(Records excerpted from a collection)
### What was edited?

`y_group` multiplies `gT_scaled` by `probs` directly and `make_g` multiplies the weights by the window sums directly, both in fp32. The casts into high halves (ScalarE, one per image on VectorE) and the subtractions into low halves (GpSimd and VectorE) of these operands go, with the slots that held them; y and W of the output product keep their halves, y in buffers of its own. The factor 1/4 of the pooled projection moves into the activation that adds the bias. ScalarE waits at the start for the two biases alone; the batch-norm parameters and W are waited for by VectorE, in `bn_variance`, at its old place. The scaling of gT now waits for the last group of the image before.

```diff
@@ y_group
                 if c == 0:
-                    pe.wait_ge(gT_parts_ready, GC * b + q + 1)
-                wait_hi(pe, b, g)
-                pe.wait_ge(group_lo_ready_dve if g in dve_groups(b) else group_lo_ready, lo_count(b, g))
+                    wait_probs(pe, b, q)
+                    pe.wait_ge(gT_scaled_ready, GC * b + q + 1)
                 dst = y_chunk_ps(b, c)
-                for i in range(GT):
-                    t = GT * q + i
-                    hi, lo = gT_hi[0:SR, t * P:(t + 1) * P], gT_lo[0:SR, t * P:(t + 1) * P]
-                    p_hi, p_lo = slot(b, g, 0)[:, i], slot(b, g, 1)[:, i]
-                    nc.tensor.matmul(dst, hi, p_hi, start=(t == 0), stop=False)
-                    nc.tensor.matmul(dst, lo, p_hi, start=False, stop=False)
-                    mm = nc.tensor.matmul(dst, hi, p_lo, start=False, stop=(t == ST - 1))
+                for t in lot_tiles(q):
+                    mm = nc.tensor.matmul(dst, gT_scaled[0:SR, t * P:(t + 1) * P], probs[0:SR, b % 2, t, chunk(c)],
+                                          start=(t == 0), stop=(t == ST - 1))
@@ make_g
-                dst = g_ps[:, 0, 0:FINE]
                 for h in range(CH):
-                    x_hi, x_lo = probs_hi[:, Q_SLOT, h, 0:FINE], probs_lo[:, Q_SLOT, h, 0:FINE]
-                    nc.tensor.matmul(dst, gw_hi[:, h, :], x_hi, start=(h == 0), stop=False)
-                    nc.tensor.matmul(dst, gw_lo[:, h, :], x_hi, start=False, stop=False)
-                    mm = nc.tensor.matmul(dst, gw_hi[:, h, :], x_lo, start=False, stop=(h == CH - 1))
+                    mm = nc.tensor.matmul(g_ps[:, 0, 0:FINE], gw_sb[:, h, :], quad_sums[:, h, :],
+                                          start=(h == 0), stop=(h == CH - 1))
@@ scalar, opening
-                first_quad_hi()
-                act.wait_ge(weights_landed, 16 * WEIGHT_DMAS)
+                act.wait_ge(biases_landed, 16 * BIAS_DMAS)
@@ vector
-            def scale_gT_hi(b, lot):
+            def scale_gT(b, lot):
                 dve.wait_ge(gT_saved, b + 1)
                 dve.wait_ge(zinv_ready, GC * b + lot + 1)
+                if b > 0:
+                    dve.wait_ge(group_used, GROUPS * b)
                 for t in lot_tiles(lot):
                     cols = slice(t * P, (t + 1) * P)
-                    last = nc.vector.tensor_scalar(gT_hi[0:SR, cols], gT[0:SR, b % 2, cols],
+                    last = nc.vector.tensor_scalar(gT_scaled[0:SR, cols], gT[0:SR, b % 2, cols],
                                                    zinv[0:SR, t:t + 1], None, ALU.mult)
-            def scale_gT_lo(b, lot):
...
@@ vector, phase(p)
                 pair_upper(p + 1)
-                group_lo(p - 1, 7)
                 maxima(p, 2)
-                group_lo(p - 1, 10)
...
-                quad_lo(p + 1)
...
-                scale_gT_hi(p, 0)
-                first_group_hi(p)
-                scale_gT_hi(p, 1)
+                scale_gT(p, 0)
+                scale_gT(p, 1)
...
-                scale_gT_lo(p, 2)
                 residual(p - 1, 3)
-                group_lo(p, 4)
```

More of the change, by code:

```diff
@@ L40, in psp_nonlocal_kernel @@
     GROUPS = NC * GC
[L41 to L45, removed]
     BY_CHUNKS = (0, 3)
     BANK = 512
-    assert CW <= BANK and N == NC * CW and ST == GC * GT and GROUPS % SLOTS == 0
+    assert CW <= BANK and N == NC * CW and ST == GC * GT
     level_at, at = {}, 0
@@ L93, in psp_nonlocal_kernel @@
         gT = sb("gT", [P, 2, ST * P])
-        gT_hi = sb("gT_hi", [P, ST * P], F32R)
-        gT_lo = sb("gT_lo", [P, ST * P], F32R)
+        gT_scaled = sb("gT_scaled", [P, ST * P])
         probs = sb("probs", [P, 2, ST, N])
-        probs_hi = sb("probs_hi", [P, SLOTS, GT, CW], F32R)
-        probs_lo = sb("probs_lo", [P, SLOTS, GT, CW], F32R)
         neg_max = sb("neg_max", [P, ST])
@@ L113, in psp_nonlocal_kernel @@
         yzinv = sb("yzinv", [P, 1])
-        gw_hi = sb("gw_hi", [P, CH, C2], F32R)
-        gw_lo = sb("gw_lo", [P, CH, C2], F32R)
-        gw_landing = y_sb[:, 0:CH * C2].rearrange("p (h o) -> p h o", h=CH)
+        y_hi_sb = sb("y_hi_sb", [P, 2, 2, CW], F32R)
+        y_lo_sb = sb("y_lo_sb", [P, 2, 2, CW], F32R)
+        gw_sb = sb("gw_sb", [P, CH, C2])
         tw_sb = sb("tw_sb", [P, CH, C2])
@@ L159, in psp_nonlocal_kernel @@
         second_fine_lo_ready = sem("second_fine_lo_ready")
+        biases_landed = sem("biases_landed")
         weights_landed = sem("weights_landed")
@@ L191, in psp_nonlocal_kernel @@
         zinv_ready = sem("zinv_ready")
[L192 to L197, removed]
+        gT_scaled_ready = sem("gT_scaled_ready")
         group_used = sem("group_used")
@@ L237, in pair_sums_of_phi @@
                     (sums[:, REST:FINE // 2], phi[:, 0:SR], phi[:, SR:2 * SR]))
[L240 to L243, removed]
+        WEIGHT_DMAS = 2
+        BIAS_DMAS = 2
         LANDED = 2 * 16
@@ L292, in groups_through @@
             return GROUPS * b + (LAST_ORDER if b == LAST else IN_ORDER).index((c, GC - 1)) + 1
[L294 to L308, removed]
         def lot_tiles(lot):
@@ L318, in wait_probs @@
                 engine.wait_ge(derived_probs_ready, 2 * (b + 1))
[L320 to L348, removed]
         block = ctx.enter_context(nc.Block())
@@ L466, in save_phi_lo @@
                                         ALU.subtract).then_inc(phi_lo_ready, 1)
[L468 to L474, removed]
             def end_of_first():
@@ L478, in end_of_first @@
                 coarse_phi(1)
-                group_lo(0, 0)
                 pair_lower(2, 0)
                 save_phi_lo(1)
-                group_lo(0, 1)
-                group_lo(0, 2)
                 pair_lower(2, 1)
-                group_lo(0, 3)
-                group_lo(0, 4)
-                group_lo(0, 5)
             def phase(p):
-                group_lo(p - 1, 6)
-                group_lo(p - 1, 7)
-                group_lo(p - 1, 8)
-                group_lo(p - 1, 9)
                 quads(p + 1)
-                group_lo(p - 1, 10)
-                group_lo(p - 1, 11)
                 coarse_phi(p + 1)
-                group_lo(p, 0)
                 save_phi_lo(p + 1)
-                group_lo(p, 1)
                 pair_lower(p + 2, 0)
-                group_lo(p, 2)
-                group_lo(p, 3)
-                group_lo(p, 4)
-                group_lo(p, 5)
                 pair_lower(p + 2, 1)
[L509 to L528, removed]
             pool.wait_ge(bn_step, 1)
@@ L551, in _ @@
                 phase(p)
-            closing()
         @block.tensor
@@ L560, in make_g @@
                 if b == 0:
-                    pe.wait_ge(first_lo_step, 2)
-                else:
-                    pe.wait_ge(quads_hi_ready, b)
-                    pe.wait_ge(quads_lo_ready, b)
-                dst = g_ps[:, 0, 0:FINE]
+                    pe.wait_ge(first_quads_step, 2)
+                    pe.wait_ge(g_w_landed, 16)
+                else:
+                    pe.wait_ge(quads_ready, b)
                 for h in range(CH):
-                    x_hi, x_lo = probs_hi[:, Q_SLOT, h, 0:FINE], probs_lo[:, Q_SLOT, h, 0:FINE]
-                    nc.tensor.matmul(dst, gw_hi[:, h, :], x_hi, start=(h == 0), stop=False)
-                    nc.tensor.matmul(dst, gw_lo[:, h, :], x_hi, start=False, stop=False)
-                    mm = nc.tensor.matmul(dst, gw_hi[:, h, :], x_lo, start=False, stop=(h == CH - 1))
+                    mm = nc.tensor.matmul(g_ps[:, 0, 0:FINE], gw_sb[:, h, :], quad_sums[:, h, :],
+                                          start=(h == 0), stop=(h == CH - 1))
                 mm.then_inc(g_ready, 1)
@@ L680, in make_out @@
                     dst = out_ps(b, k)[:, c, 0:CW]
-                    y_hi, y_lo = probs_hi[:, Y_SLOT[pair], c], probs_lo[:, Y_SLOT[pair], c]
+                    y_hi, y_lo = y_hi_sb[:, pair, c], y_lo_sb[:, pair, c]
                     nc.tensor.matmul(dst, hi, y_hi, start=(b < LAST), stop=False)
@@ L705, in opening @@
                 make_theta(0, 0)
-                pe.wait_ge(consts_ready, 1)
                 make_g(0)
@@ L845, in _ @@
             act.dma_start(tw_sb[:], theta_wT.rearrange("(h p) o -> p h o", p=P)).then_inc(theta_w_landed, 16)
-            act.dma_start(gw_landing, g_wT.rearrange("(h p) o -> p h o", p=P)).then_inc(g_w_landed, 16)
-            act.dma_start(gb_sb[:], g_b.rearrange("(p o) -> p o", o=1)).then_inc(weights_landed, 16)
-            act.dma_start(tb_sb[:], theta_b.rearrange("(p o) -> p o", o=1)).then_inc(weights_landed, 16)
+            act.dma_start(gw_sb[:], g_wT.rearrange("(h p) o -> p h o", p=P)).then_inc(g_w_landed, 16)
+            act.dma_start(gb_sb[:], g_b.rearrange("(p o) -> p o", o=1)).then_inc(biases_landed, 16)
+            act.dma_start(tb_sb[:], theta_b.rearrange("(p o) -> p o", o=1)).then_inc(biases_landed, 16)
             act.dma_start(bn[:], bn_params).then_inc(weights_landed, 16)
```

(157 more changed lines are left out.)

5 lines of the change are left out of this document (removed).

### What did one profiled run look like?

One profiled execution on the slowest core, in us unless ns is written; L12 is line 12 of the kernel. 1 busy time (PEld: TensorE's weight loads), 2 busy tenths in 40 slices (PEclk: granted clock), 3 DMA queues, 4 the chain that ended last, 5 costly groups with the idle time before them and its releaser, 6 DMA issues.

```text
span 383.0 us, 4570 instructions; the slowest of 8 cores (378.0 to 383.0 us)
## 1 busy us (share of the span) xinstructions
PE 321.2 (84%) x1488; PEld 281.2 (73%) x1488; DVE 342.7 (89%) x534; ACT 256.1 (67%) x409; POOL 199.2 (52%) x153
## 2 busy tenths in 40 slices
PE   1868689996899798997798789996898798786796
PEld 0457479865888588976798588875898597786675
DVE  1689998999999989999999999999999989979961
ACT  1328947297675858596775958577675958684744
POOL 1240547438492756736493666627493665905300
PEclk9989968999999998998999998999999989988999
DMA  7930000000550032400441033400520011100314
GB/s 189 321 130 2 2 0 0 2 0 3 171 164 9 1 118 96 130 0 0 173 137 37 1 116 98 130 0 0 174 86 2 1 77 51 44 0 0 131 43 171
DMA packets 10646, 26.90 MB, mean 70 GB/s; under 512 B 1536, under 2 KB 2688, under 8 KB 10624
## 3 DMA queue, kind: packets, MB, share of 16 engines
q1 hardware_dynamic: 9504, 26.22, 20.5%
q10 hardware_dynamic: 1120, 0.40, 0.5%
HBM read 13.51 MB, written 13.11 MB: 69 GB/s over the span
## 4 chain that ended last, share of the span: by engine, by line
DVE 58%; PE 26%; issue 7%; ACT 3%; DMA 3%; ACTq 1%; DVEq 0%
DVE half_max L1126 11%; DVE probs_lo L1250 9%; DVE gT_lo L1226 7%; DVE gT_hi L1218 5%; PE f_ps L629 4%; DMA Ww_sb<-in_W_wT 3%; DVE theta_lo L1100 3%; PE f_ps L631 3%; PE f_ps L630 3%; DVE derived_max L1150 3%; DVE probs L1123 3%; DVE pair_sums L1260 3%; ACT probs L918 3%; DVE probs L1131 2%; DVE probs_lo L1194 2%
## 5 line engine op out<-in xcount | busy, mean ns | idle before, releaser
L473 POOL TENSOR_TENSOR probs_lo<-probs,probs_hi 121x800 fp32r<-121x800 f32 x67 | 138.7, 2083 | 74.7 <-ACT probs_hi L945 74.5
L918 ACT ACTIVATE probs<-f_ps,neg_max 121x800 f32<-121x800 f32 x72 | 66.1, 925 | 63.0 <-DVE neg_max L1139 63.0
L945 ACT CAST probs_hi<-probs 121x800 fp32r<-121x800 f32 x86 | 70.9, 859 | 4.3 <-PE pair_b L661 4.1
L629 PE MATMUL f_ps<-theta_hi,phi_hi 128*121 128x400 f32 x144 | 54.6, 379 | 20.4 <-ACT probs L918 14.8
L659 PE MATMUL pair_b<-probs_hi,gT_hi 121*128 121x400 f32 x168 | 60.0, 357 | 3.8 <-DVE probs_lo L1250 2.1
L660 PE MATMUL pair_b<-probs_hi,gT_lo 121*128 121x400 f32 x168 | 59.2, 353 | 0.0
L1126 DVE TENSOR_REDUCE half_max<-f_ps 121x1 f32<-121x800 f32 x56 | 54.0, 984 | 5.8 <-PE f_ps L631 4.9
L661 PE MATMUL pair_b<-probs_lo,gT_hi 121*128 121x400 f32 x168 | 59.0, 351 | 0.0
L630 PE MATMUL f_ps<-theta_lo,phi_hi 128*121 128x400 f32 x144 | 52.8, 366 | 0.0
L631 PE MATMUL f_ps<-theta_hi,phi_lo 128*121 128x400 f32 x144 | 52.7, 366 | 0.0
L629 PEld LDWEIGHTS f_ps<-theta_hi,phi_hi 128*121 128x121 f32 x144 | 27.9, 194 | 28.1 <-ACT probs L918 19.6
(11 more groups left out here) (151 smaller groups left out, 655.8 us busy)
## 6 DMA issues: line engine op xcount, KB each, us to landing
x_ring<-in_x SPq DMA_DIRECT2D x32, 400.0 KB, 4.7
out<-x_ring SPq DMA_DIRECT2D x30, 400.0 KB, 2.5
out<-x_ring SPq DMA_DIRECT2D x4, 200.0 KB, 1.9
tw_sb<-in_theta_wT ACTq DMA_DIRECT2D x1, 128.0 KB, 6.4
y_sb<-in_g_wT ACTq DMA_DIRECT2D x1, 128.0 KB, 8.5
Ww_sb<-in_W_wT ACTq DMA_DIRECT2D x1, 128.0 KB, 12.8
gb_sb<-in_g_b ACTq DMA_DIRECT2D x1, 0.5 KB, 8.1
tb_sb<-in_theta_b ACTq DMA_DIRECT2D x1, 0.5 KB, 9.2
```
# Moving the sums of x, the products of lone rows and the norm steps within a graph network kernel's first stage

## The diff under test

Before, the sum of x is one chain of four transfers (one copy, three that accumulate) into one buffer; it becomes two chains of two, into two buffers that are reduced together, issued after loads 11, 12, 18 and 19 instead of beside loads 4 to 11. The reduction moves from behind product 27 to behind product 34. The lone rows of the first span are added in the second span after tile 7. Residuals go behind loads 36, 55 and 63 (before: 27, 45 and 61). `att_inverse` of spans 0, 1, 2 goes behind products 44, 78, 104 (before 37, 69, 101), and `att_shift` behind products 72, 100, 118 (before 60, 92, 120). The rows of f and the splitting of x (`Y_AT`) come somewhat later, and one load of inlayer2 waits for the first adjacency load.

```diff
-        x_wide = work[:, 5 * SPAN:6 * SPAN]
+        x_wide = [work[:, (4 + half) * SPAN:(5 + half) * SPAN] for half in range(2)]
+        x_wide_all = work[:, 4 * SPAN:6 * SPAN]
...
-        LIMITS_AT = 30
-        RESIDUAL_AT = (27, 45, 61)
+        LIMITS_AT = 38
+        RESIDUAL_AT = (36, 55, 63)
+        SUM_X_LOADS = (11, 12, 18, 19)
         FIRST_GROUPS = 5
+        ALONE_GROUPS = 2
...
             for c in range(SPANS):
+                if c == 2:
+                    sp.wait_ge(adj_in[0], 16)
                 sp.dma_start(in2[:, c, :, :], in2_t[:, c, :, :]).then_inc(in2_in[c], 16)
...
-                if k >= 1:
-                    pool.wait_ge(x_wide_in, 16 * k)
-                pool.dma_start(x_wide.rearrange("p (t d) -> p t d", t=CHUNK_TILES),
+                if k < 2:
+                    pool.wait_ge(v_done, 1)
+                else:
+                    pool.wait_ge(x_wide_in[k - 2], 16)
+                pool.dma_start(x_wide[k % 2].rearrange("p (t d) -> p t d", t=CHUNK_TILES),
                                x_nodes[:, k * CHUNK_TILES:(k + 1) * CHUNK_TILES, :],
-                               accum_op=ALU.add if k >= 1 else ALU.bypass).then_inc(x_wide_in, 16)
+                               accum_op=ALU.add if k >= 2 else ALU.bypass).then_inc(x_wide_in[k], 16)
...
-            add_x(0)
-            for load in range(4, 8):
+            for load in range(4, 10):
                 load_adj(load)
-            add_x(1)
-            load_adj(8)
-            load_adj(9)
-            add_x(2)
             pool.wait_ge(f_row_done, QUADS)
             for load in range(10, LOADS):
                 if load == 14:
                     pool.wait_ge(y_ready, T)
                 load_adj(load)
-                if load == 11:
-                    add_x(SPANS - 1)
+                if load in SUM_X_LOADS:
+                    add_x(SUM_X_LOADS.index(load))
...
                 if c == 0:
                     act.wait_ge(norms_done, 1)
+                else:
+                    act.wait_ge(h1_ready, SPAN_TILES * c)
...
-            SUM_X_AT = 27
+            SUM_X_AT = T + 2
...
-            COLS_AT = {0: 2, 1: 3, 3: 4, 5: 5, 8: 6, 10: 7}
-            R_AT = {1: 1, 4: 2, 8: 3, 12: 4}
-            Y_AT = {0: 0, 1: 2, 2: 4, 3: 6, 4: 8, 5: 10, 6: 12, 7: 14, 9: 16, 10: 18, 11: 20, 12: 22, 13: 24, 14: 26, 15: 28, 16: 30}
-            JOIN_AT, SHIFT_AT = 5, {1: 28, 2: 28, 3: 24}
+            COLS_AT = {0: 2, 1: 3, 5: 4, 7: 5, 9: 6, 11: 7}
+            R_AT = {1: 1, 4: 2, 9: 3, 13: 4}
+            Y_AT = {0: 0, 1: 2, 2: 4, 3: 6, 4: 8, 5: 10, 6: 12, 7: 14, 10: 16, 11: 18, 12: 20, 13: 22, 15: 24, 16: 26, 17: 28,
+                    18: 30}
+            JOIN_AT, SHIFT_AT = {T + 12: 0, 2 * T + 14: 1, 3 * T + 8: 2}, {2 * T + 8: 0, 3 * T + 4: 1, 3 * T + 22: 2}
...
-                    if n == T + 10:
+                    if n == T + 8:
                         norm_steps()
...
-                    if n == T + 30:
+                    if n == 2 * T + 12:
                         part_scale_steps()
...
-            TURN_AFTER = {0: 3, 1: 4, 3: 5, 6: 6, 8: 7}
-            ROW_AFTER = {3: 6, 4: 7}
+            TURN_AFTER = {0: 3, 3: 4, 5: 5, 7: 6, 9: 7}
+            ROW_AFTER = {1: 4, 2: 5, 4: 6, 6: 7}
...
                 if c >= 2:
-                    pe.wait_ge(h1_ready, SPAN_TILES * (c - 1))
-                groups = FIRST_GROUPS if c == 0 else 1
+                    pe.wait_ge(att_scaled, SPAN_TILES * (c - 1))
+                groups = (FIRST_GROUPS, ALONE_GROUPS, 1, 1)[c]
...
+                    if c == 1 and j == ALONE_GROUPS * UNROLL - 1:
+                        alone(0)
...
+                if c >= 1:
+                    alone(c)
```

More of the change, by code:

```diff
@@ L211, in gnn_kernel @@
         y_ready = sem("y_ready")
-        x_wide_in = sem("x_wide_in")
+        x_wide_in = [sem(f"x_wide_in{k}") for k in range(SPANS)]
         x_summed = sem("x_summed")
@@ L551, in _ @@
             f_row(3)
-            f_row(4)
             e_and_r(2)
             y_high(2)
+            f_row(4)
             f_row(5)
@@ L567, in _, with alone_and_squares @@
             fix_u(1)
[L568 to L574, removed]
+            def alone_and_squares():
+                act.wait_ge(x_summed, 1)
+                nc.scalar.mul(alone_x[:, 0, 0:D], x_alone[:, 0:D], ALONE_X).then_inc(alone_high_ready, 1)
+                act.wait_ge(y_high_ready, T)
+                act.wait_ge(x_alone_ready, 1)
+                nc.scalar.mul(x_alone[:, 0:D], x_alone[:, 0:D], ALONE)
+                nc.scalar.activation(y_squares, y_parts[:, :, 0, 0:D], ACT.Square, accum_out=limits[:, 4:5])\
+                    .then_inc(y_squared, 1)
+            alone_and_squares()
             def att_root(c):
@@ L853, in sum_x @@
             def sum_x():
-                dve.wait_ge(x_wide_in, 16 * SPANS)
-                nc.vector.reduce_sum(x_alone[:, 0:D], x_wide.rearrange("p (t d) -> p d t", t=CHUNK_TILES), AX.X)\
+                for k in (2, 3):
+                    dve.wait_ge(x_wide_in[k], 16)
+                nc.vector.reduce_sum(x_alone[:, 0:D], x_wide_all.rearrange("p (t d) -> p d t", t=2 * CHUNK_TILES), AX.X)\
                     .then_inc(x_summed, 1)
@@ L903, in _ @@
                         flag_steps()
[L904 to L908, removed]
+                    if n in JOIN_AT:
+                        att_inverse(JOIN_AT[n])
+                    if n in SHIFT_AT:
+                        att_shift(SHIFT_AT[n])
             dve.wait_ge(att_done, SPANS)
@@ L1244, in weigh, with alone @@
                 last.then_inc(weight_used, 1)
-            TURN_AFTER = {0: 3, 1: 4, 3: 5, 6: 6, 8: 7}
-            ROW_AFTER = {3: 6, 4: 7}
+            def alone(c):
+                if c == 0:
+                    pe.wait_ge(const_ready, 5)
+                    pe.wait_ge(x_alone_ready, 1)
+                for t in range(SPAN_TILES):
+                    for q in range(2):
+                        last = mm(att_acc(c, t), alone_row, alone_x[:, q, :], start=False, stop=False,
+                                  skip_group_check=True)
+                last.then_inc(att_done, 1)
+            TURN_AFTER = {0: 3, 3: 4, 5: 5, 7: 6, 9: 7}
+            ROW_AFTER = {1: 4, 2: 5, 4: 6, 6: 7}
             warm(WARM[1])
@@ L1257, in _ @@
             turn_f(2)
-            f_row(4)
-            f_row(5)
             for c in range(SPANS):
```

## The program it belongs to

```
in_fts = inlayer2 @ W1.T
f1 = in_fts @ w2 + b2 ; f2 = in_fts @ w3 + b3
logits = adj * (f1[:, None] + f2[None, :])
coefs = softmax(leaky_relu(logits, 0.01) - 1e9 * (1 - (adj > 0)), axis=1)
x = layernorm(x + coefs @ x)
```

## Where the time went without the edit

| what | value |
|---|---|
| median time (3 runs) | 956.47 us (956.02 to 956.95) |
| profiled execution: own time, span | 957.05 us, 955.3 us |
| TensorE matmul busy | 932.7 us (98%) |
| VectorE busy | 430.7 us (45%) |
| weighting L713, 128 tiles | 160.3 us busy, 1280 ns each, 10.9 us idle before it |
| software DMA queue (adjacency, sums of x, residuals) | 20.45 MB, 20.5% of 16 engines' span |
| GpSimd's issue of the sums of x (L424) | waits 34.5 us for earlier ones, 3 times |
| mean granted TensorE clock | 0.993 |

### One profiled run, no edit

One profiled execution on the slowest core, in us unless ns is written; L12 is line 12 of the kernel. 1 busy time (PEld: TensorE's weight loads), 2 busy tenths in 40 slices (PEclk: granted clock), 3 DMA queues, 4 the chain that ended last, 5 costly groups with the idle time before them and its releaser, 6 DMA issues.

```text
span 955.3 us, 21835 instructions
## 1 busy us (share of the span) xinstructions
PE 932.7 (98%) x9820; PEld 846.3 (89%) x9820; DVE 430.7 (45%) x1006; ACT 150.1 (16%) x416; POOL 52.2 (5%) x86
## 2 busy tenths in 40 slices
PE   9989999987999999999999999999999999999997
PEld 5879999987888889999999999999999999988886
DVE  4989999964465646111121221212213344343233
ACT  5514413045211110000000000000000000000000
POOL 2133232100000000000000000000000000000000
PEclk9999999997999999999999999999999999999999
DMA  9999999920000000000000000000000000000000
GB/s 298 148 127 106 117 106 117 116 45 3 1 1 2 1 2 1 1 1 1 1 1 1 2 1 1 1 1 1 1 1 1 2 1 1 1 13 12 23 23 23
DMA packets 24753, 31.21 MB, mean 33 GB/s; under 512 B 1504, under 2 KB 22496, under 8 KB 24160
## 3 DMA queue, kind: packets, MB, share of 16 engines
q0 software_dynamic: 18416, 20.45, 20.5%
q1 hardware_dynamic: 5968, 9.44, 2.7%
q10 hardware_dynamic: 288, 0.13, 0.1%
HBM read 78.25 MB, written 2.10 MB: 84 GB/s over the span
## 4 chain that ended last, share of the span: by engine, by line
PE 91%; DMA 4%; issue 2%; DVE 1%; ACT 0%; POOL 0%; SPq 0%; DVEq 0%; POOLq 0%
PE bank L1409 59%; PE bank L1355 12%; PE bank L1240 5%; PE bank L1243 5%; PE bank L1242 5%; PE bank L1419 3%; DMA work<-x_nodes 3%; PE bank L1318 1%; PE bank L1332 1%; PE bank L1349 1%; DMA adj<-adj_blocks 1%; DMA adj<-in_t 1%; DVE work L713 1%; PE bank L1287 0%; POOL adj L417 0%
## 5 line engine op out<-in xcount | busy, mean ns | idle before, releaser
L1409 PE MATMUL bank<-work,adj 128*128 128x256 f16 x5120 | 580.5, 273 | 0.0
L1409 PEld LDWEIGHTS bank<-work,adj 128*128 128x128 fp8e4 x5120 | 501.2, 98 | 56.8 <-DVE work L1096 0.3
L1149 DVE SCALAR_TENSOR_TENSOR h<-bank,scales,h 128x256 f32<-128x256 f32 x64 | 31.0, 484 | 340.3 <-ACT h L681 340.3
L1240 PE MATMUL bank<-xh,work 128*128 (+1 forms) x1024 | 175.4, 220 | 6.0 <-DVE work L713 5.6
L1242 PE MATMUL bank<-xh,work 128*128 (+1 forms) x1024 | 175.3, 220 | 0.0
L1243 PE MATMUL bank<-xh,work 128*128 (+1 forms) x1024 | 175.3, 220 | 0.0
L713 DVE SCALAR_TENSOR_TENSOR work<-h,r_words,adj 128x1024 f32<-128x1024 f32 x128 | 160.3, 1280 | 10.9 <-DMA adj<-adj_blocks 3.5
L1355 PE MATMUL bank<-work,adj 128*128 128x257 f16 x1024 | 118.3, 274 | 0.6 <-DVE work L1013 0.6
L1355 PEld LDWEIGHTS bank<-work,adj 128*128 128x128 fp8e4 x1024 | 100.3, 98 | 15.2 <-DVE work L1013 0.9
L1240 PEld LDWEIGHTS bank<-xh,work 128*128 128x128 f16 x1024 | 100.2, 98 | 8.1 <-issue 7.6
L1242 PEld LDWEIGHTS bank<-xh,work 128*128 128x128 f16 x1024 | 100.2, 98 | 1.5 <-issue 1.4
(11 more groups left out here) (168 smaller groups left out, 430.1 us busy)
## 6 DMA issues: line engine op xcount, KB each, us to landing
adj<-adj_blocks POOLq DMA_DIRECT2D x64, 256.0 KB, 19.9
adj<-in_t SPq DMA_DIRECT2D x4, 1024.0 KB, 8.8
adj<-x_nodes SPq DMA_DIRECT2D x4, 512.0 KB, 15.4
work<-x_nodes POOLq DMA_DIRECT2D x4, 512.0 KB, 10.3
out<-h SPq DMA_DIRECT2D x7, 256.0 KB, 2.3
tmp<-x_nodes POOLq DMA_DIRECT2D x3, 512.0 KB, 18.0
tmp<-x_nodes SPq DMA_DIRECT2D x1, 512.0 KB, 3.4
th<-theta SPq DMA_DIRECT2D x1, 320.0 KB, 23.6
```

**AIM OF THE TASK:** Across all the entries, how many lines include "under"? Answer with the number alone.

**RESPONSE TO THIS TASK:** 3